ウィルフルが唐突なのはいつものことだが、いつまでたっても慣れてくれない。


「はあ……やっと我が妃を堪能できる……」


「何言ってるんですか! 今からどうせ一緒に行くのにどうしてここで!」


「我が妃は天界の人気者ではないか。今ここで抱きしめておかねば言ってすぐ女神どもにつかまる」


シェレネの言葉が詰まった。

どうやら図星のようだ。

彼女は天界きっての人気者。

なので行ってしまえばこんな雰囲気になることはまず不可能なのだ。


「で、でも陛下、皆さんもいらっしゃるし……」


そう言って彼女が見まわすと、ジャンはクリスティンと、アランドルはルールーリアとどちらもいちゃついていた。


「ほら、大丈夫だろう?」


流れるように頬を包み込んで、顔を上にあげさせて、美しい微笑みを浮かべたところで……


「ちょーっとストーップ!!」


全ての雰囲気をぶち壊す渾身の叫び声が室内に響いた。


「な、ん、で、ウィルフル様もセルリオールもテオドシウスも自分の恋人に密着して二人っきりの空間を醸し出してるの!? 私、私だけ何したらいいのか分からないんだけど!!」


そうだった。この中で唯一、ロゼッタの夫だけ神ではないのだ。

おまけにロゼッタは自分の夫にあれほどまでに迫られたことはないし、自分から思いを寄せたこともない。

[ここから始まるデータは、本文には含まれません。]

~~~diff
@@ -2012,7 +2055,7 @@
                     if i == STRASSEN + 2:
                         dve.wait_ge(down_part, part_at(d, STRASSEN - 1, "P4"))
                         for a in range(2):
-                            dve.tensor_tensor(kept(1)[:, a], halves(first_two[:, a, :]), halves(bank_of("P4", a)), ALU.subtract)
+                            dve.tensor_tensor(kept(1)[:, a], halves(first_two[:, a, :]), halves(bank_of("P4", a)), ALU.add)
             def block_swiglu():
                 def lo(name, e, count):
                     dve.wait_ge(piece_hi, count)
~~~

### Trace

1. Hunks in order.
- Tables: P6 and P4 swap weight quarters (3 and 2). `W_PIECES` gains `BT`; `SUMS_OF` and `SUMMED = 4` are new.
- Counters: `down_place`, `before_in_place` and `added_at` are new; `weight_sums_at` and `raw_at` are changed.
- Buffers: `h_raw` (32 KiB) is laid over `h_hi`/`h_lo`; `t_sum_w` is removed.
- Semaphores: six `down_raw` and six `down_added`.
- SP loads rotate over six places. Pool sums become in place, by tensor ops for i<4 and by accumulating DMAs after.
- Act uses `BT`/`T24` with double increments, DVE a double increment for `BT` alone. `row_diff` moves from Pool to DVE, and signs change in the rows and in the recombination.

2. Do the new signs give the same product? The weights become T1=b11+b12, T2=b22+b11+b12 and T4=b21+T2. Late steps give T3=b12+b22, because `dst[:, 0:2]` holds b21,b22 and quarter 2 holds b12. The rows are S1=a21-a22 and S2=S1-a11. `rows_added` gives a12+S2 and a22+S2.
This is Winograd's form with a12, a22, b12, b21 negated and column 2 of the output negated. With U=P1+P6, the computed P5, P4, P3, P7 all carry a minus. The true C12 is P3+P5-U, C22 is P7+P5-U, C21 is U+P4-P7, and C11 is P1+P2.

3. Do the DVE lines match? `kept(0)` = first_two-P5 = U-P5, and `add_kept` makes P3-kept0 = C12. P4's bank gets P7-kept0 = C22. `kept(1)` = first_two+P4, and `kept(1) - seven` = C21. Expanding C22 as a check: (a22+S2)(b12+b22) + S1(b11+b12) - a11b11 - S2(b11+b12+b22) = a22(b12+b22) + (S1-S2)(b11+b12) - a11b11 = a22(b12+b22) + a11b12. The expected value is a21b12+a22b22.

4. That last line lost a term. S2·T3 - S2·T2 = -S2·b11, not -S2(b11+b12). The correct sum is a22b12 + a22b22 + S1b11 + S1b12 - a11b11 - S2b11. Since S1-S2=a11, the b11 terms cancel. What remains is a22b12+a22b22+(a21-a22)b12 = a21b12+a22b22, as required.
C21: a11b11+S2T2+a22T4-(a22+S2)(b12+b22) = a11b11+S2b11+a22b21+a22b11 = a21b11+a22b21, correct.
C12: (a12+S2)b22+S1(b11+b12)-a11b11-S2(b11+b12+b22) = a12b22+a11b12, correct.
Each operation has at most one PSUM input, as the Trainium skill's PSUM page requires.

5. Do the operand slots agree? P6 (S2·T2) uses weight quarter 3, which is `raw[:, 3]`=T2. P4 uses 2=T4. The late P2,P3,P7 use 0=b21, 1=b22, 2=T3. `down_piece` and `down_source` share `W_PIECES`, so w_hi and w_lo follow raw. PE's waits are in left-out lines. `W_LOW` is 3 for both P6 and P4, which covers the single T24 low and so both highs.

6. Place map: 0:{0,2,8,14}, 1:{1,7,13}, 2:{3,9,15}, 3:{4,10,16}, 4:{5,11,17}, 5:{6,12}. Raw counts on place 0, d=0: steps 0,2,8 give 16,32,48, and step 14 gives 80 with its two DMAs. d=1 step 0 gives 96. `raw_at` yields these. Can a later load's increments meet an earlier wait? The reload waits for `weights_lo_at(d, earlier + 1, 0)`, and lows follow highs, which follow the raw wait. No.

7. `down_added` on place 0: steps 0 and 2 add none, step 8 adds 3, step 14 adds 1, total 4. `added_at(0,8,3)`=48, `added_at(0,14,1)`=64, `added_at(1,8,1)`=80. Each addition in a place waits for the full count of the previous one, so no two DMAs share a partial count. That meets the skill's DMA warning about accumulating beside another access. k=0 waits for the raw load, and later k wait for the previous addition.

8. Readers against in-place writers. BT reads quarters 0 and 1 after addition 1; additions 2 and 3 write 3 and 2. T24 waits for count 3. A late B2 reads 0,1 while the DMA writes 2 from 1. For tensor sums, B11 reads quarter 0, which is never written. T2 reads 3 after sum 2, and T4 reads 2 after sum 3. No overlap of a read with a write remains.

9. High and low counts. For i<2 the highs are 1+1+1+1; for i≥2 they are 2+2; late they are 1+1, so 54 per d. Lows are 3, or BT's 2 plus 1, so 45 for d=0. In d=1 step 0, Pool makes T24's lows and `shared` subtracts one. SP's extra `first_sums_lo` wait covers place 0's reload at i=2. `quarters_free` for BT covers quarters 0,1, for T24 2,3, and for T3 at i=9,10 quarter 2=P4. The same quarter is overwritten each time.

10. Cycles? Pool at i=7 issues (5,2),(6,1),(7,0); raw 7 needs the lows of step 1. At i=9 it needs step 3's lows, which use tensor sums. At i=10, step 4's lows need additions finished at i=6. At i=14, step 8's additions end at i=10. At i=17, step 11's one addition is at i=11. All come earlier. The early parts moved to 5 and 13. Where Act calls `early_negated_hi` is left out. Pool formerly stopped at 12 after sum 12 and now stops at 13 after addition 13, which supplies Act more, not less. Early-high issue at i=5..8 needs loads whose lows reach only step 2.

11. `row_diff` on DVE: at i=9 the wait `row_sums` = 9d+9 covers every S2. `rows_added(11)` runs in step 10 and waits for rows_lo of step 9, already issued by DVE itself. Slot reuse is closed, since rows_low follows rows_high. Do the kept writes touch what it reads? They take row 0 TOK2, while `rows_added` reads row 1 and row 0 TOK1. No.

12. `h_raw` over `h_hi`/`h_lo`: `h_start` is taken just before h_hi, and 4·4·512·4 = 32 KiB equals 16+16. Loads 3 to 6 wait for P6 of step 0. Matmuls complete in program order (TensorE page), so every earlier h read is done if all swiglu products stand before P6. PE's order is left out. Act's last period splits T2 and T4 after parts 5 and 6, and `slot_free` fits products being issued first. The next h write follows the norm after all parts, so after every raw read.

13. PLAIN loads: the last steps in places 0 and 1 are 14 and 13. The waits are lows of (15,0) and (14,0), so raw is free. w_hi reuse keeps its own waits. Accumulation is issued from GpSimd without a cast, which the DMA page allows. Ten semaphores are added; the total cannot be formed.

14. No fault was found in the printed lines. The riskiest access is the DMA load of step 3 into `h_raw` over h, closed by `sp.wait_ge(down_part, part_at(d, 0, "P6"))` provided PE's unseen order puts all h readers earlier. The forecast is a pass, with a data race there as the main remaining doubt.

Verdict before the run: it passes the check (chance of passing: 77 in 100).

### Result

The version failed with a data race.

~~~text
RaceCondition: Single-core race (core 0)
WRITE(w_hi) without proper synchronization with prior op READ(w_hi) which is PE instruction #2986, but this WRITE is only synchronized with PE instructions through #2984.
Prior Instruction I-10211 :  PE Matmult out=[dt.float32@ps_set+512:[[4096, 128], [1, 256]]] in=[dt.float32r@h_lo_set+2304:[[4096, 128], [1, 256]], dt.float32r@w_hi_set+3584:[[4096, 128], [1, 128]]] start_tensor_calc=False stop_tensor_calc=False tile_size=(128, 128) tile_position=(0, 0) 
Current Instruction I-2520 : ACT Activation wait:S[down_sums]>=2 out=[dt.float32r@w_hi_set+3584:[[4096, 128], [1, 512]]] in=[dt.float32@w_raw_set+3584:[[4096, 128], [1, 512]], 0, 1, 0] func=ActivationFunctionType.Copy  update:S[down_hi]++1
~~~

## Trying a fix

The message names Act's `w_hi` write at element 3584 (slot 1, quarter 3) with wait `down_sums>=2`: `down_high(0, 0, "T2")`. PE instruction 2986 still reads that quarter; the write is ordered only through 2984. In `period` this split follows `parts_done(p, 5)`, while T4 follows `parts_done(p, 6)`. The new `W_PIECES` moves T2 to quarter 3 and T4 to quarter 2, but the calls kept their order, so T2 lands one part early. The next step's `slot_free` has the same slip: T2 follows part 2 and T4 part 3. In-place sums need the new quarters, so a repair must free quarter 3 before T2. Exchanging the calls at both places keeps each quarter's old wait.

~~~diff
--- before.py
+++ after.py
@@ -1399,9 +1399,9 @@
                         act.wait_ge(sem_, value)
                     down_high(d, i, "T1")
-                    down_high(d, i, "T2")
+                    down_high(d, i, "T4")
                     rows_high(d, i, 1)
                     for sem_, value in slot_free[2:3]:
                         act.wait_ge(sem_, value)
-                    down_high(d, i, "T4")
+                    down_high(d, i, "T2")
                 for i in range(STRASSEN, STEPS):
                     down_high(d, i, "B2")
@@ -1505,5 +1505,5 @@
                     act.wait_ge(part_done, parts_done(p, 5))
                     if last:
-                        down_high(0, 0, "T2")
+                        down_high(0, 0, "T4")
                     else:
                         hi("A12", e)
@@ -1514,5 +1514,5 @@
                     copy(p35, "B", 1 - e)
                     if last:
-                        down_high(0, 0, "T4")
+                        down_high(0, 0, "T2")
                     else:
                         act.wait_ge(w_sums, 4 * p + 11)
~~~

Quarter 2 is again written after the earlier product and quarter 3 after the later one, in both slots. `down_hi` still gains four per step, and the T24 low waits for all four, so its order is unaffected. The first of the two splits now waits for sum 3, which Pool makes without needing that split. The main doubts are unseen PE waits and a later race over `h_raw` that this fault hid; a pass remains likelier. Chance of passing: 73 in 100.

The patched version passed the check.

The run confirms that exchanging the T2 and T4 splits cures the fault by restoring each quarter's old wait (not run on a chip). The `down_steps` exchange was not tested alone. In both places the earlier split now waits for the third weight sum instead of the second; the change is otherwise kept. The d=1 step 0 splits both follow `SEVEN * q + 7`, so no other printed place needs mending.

「ほらほら早く行きましょ。私だけいたたまれないったら仕方ないわ」


そういうとロゼッタはクリスティンとルールーリアの手を取って、ぐいっと引き寄せた。

神は強かった。


「ほ、ほら、へいか。ロゼッタもああいってますから早く行きましょう、ね?」


未だにあきらめずに抱きしめているウィルフルを見上げて、シェレネが上目遣いにこてんと首を傾げる。

ウィルフルはそれにいともたやすく陥落したので、そのうちにさっさと天界に向かうことにした。